A few disorganized thoughts:
1) A long time ago, creator names were displayed next to pools. This gave people the impression that pools were owned by individual users, which led to people creating personal pools for their favorites. Putting a person's name on something does give them a sense of ownership of that thing.
2) Most things on the site don't show the creator anywhere prominent. Notes, commentaries, tags, wikis, artists, and pools don't show their creators. Uploads are the exception. For everything else the creator isn't hidden, but it's not advertised either; you have to check edit histories to find it.
I don't think uploaders need to be secret, but I don't think they should be emphasized either. Look at Reddit or Imgur: usernames are there, but rarely do you notice or care who posted what.
3) Uploaders find validation in all sorts of things: having high scores/favcounts on their uploads, making the popular page or the Curated pool, getting comments on their uploads, having a high upload count on their profile, being the top uploader for a particular character or copyright, or being the first one to "discover" a given artist.
It's natural that people will compete over these things. Wherever there's a number or a rank, people will compete over it. The fact that posts have scores means some people will focus on uploading the highest scoring posts. The fact that profiles show upload counts means some will focus on maximizing their upload count.
These things are inevitable, whether we want them or not. I don't think competition is necessarily even a bad thing. It just needs to be channeled towards productive behaviors, not useless things like competing to see who can crosspost the top Pixiv posts every day.

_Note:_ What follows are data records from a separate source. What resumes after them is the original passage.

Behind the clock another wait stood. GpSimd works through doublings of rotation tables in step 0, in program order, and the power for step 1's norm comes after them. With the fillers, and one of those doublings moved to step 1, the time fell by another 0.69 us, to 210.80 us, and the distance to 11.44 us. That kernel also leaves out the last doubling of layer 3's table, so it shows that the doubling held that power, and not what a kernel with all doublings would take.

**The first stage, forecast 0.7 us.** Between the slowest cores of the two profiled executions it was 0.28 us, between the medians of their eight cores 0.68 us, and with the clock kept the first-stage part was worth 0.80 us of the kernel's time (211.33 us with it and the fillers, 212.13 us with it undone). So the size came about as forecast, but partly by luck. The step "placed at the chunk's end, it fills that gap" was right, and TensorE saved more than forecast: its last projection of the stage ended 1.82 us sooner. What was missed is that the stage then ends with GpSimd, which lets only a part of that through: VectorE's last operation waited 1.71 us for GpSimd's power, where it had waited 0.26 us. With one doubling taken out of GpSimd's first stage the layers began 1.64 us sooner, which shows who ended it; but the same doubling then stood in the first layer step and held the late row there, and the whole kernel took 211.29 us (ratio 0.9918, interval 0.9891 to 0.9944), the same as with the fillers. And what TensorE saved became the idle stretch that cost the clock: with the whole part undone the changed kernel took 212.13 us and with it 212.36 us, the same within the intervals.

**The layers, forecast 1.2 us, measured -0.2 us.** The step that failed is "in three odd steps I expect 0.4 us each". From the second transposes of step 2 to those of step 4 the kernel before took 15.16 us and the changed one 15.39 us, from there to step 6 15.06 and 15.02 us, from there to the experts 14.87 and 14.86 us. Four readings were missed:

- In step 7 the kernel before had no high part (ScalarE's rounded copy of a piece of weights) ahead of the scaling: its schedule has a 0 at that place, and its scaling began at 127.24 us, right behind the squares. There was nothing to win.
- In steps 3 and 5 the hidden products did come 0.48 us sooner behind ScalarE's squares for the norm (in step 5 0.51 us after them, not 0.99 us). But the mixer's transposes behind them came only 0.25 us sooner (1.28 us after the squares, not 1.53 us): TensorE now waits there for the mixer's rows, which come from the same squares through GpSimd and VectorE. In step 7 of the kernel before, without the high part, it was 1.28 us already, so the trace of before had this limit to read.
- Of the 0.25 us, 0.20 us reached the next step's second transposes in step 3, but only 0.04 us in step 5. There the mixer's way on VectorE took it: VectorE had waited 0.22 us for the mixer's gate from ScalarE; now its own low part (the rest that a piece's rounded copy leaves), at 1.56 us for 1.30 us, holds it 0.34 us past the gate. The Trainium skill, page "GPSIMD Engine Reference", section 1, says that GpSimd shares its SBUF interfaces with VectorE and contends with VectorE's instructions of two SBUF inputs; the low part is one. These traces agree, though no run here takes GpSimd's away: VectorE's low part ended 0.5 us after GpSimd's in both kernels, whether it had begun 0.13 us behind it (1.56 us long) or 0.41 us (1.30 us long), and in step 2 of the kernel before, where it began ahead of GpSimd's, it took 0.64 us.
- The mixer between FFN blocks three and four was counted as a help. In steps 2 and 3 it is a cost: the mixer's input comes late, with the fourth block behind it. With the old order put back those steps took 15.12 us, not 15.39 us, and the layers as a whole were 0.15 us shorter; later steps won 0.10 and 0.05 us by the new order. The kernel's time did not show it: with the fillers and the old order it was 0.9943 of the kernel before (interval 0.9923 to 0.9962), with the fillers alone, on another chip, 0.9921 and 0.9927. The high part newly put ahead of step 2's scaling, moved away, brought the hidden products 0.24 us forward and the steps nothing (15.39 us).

4) I think new uploaders being discouraged is a bigger issue than power users being discouraged, and I think there are deeper frustrations for new users than just not being able compete for the top posts on Pixiv. The upload process for Members is frustrating in a lot of ways: no uploads for the first week, then 10 uploads per day after that (no matter how good your uploads are), then 5 months (!) of waiting to fully uncap your upload limit. The modqueue is capricious (as always) and the upload formula is inscrutable. It can take someone months of grinding to reach the 1,000-2,000+ uploads or 10,000-20,000+ edits that's become the standard for promotion these days. It's a wonder anyone makes it through without burning out.